Auf der Grundlage des Wohnungspolitischen Konzepts hat die Stadt Leipzig in den letzten Jahren bereits umfangreich vorhandene Spielräume genutzt, um in erheblichem Umfang zusätzlichen Wohnraum zu schaffen. Dies wurde maßgeblich unterstützt durch die Verwaltung, die einen entsprechend deutlichen Zuwachs an Genehmigungsverfahren gemeistert hat.
Gleichwohl treten in Planungs- und Genehmigungsprozessen bei der Klärung dezernatsübergreifender Konflikte immer wieder Verzögerungen auf, deren zügige Klärung durch den hierfür zuständigen Oberbürgermeister nur unzureichend wahrgenommen wird.
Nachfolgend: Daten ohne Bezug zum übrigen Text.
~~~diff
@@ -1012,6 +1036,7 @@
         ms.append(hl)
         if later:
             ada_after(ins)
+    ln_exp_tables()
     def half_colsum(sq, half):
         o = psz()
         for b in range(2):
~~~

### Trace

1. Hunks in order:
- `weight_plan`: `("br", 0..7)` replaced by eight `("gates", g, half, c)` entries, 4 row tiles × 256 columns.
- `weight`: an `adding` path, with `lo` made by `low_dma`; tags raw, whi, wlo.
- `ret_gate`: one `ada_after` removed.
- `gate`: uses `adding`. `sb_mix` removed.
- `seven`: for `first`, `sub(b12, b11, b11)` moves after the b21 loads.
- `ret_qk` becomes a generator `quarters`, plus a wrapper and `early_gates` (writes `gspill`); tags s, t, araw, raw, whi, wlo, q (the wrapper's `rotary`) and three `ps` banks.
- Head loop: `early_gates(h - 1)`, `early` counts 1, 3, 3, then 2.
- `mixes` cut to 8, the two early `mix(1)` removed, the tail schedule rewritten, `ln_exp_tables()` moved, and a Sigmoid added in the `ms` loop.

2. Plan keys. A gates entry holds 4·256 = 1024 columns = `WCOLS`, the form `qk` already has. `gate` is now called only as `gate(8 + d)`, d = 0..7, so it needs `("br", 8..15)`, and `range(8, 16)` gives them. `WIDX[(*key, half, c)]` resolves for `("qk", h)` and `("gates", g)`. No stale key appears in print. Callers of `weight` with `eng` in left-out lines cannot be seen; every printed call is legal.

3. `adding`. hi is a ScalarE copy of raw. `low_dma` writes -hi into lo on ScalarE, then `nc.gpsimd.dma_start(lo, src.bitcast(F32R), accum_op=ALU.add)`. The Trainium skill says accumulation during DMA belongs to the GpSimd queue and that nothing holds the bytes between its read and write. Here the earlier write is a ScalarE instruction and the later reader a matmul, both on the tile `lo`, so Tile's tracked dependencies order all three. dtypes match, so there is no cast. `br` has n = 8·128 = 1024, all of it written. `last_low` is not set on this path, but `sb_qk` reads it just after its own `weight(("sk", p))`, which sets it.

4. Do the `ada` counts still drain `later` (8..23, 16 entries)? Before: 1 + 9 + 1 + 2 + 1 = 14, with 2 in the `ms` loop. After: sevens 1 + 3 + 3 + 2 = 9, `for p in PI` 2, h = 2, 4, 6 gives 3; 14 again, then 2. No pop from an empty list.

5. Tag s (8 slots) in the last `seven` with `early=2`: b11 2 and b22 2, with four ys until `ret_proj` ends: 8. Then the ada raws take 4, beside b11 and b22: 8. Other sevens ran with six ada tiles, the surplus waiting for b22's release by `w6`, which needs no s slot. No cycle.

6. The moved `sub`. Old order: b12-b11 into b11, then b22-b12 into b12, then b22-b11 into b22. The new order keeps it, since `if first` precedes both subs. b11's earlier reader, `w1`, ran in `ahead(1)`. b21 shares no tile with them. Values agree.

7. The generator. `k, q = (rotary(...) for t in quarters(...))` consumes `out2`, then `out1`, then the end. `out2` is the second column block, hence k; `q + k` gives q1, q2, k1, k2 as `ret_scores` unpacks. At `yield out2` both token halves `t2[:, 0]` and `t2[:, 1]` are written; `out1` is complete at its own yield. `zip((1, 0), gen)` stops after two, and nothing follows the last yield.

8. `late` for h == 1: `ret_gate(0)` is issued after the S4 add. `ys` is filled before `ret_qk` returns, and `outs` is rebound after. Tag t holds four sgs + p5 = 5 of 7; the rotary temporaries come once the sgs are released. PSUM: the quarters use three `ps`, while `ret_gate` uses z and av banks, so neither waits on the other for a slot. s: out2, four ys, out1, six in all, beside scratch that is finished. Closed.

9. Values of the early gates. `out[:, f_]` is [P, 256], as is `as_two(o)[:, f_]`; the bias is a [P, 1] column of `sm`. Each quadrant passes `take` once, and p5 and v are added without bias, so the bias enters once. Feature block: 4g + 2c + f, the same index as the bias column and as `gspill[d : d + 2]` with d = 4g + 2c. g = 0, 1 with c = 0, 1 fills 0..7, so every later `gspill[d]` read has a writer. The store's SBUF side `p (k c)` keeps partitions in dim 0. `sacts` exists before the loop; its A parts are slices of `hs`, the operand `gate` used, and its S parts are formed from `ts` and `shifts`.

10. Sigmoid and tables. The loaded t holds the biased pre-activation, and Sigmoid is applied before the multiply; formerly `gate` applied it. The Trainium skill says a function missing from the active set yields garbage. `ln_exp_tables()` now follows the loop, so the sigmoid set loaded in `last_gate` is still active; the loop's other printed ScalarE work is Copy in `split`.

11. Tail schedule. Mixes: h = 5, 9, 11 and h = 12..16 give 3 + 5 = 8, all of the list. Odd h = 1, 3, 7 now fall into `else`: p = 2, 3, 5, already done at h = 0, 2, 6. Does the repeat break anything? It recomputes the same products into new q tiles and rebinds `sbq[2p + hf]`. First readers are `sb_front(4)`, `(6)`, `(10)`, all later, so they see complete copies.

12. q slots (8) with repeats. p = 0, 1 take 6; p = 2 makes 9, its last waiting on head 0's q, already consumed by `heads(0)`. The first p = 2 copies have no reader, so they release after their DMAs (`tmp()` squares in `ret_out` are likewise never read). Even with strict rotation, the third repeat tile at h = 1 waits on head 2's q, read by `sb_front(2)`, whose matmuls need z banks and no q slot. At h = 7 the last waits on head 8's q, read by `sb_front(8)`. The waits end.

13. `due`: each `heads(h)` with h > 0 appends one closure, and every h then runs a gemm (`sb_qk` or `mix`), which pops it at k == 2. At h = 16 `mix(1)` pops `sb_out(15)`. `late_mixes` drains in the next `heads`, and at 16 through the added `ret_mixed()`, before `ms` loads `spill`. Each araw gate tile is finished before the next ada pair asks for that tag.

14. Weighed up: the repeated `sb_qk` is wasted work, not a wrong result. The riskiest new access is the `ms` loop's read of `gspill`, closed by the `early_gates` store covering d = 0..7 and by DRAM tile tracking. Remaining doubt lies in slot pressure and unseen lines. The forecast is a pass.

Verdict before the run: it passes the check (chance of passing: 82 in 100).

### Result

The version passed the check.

Auf dieser Ebene gibt es deutliches Optimierungspotential für eine zügigere Planung und Genehmigung von Wohnungsbauvorhaben.
Ein*e Wohnungsbaukoordinator*in, wie z.B. in Hamburg, Stuttgart oder Berlin vorhanden, kann bei Verfahrenshemmnissen als Ansprechperson für Investierende dienen und aktiv Abstimmungsprozesse zwischen den Ämtern und Dezernaten befördern. Diese Person ist mit notwendigen Befugnissen auszustatten, um ämter- und dezernatsübergreifende Konflikte im Sinne der Wohnraumschaffung klären zu können. Dazu zählen umfangreiche Informations- und Beteiligungsrechte sowie die Möglichkeit, Dienstwege abzukürzen und auf Basis von Kompromissvorschlägen zügig Entscheidungen auf höherer Ebene herbeiführen zu können.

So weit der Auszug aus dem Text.